Мы решили на себе испытать этот повышенный вес и попытались дотащить мешок к цветочным клумбам. Через сто метров мы тоже выдохлись.
30 января 1964 года. Тридцать один год назад Гитлер пришел к власти. В нашей маленькой квартирке в Мангейме я слушал по радио отчет об историческом факельном шествии перед трибуной, на которой стояли Гинденбург и Гитлер; я даже не подозревал, что могу стать частью новой эпохи. Я даже не был на небольшом приеме в честь празднования победы, который устроила мангеймская партийная организация.
Несколько месяцев спустя я случайно встретился с Гитлером. И с этого момента все изменилось; вся моя жизнь проходила под высоким напряжением. Странно, как быстро я отказался от всего, что до тех пор было для меня важно: от спокойной жизни с семьей, от своих склонностей, принципов архитектуры. Тем не менее, я никогда не считал, что сделал ложный шаг, предал что-то из того, что было мне дорого; скорее, у меня появилось чувство освобождения, ощущение мобилизации всех внутренних ресурсов, словно только тогда я стал самим собой.
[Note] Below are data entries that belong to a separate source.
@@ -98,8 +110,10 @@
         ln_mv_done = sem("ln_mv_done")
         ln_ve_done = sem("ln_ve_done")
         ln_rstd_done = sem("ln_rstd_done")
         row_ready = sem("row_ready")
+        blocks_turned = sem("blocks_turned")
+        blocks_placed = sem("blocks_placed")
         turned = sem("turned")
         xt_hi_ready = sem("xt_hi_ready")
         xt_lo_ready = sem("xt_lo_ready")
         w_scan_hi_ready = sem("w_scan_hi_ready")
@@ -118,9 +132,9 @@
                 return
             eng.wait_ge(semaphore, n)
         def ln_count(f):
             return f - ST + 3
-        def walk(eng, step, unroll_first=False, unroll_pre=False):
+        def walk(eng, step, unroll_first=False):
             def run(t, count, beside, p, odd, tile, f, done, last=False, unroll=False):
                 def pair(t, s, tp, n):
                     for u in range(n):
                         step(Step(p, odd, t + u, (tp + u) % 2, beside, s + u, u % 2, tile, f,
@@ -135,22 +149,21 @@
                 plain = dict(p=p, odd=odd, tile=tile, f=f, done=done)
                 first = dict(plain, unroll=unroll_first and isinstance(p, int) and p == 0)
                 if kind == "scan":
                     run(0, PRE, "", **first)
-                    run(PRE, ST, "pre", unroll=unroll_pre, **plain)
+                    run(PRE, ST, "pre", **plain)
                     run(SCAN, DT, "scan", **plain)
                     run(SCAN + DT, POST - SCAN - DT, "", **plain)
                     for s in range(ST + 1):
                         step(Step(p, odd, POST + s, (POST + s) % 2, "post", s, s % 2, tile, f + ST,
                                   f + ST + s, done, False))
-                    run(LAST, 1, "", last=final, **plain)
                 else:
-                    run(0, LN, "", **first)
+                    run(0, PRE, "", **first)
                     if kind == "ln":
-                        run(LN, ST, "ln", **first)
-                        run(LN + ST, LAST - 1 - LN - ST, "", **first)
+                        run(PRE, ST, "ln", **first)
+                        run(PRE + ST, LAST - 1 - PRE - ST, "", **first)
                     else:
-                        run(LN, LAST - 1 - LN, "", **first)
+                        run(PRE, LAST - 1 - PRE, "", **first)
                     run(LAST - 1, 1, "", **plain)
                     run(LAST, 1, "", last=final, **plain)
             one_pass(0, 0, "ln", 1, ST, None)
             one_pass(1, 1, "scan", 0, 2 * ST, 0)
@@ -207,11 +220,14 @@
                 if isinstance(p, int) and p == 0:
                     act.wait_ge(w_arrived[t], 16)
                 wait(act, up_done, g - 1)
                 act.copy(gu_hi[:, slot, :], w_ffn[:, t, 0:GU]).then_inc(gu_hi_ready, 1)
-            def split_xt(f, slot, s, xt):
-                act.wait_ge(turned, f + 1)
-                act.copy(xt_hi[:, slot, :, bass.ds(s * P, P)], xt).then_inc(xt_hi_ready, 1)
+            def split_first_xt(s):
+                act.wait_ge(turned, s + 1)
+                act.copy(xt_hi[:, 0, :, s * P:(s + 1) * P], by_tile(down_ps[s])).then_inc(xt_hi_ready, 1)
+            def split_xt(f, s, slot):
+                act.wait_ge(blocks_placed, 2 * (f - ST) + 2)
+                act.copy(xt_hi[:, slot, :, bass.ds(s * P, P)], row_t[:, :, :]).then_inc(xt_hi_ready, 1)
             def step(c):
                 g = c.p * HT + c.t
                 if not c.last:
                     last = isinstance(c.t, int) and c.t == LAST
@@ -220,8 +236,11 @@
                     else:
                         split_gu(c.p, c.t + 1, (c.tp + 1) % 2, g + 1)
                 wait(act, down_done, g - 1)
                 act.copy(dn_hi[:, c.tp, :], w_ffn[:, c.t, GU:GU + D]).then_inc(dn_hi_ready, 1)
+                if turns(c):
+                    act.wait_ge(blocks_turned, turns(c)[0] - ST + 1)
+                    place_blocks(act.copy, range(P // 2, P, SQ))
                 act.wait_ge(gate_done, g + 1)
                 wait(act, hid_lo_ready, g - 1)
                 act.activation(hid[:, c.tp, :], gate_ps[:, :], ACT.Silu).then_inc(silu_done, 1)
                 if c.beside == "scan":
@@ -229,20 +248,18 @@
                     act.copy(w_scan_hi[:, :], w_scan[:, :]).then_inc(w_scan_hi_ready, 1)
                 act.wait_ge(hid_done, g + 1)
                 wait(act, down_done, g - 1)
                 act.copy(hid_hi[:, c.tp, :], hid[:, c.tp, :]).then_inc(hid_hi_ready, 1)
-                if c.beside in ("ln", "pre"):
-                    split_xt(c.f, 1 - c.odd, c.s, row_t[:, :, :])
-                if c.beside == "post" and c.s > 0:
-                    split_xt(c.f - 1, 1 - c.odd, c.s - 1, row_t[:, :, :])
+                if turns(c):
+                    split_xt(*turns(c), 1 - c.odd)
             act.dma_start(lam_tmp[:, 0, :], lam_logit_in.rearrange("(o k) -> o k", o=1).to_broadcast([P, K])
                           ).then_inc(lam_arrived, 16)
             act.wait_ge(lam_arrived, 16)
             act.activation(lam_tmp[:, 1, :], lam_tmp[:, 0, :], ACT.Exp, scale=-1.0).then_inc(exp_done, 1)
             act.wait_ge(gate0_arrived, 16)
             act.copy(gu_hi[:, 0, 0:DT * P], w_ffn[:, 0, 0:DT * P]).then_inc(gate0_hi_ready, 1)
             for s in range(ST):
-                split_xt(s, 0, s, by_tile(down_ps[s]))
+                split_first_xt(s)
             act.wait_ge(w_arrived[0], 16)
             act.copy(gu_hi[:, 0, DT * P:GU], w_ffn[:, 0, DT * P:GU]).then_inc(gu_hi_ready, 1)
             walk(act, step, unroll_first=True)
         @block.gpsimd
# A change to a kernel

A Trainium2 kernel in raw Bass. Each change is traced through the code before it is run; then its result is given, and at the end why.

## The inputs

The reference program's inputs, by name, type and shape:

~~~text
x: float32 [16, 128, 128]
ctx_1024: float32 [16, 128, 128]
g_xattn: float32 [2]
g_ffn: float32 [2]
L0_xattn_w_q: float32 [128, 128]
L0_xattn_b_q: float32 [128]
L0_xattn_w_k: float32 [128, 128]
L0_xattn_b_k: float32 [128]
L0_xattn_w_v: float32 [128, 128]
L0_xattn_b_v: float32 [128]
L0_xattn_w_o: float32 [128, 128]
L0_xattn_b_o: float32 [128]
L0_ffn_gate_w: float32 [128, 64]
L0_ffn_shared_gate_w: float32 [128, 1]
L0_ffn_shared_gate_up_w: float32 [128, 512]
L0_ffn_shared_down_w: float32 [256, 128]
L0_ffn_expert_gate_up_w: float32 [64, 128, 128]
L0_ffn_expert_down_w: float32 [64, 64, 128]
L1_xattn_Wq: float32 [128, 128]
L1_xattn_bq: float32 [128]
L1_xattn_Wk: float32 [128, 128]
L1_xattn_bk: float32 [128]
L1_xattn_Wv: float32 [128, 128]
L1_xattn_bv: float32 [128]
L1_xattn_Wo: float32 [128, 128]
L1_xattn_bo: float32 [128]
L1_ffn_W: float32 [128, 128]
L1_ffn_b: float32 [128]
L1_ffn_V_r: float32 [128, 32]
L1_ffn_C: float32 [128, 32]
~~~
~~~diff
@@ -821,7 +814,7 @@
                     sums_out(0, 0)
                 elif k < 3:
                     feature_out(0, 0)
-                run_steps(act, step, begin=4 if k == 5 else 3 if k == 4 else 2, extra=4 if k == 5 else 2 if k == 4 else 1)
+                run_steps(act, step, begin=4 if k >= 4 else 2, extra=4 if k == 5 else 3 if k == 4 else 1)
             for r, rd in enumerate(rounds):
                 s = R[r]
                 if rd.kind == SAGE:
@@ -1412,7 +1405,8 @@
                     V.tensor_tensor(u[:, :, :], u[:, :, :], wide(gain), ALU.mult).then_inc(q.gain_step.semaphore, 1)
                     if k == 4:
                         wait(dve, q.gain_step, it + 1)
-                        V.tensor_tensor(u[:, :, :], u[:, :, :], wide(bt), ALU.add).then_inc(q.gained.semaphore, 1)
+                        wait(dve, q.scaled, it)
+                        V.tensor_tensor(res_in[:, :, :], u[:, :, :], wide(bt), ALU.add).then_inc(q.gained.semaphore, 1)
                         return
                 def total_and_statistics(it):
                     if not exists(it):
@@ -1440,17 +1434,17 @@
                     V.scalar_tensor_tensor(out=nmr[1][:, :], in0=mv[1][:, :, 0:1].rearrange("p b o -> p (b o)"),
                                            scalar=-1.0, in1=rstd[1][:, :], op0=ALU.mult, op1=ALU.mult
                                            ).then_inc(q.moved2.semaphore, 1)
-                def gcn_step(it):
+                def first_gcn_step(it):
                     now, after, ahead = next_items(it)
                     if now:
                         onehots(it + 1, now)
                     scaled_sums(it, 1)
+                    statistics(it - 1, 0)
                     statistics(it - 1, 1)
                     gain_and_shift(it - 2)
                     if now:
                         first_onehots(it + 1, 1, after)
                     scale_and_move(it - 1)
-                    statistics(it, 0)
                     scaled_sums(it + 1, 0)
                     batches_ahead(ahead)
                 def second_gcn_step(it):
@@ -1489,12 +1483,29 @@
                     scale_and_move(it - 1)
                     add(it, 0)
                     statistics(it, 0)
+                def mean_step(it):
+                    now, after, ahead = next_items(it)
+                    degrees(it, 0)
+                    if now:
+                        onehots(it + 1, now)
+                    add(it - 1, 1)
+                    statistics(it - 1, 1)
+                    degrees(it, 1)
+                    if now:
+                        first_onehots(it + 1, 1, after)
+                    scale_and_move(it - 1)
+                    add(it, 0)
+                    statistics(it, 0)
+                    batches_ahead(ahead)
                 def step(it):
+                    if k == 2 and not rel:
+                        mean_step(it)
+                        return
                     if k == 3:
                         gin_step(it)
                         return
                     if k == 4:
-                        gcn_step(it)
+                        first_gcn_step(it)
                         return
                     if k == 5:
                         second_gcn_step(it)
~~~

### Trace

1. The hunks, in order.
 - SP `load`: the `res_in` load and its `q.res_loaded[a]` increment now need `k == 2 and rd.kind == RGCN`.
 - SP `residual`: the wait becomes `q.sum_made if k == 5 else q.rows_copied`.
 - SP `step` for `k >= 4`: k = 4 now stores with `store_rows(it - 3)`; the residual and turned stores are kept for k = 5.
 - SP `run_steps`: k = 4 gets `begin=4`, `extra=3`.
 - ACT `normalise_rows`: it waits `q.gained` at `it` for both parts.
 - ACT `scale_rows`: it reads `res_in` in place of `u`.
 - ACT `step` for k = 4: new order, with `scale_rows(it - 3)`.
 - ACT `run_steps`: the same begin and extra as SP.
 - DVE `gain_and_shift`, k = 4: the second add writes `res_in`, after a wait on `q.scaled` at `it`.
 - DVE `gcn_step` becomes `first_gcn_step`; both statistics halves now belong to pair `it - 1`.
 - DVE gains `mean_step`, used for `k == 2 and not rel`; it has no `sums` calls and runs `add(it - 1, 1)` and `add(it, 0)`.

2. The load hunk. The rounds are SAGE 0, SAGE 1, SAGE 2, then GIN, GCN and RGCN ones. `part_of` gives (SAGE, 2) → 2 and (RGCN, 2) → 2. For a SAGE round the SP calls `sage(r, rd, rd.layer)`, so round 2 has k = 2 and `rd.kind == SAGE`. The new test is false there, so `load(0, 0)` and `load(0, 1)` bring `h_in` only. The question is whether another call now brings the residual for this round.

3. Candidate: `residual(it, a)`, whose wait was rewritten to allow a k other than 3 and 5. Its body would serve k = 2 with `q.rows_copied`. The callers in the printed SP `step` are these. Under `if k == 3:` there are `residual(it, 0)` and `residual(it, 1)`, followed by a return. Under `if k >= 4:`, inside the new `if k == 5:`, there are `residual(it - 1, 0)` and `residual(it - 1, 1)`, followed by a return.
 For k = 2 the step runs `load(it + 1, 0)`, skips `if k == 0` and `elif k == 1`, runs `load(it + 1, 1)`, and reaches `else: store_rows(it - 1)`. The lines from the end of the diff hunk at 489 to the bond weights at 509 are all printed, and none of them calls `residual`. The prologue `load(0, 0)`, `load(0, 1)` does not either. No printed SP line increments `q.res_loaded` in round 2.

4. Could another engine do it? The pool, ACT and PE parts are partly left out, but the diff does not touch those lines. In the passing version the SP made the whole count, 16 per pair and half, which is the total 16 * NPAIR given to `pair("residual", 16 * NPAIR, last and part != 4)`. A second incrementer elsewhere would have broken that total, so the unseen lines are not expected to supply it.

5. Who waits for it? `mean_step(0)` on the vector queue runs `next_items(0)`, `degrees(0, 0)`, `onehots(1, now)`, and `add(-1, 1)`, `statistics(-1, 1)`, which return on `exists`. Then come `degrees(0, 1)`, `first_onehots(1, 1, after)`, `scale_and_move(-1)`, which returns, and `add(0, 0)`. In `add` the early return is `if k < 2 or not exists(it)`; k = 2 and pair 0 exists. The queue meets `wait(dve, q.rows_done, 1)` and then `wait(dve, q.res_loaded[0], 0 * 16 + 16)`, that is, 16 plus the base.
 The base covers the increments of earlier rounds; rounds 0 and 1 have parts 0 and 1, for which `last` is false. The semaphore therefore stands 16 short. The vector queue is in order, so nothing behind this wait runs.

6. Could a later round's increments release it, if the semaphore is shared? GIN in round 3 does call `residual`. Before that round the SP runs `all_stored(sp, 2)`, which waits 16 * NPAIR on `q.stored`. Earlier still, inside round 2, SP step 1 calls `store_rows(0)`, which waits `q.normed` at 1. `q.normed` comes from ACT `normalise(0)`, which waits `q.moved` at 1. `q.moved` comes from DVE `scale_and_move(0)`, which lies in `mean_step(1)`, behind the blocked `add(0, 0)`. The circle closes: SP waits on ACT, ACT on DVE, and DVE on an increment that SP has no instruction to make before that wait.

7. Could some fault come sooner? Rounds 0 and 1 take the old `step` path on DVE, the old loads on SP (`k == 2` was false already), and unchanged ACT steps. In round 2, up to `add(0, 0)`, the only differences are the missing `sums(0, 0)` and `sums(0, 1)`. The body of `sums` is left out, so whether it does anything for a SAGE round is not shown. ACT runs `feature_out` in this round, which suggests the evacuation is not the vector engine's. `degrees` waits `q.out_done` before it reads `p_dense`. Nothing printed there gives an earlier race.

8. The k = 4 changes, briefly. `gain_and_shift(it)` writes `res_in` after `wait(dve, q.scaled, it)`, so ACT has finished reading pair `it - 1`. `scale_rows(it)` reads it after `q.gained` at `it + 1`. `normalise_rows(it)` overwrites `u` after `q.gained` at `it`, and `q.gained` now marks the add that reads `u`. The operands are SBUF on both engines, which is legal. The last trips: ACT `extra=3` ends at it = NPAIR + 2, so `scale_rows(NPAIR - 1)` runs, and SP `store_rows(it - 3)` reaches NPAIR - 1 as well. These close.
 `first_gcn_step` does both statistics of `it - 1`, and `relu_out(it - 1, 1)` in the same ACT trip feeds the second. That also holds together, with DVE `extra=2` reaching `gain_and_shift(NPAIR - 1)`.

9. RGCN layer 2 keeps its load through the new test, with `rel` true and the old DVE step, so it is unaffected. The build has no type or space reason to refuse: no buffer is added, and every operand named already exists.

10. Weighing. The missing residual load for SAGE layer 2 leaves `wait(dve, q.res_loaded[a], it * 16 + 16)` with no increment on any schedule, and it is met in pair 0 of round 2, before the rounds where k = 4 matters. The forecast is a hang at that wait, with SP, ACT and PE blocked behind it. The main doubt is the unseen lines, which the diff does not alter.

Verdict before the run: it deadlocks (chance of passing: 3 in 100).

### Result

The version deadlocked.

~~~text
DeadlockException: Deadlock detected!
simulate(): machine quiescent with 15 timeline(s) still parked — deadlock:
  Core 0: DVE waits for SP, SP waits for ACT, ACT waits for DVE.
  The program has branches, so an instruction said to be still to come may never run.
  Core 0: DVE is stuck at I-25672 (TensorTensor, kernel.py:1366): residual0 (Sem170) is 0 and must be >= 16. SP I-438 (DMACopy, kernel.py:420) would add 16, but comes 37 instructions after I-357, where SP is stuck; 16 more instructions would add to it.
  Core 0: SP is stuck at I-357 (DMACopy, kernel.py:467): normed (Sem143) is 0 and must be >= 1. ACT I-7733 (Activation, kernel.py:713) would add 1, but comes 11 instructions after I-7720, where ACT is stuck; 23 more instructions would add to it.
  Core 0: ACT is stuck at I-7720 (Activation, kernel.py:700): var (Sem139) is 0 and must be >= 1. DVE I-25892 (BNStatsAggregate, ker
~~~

В последующий период я многого достиг благодаря Гитлеру, он познакомил меня с властью и славой — но и уничтожил все для меня. Не только архитектуру, работу всей моей жизни, и мое доброе имя, но и, прежде всего, мою нравственную целостность. Меня осудили как военного преступника, на полжизни лишили свободы, на меня постоянно давит чувство вины, и вдобавок я должен жить с осознанием того, что всю свою жизнь я построил на ошибке.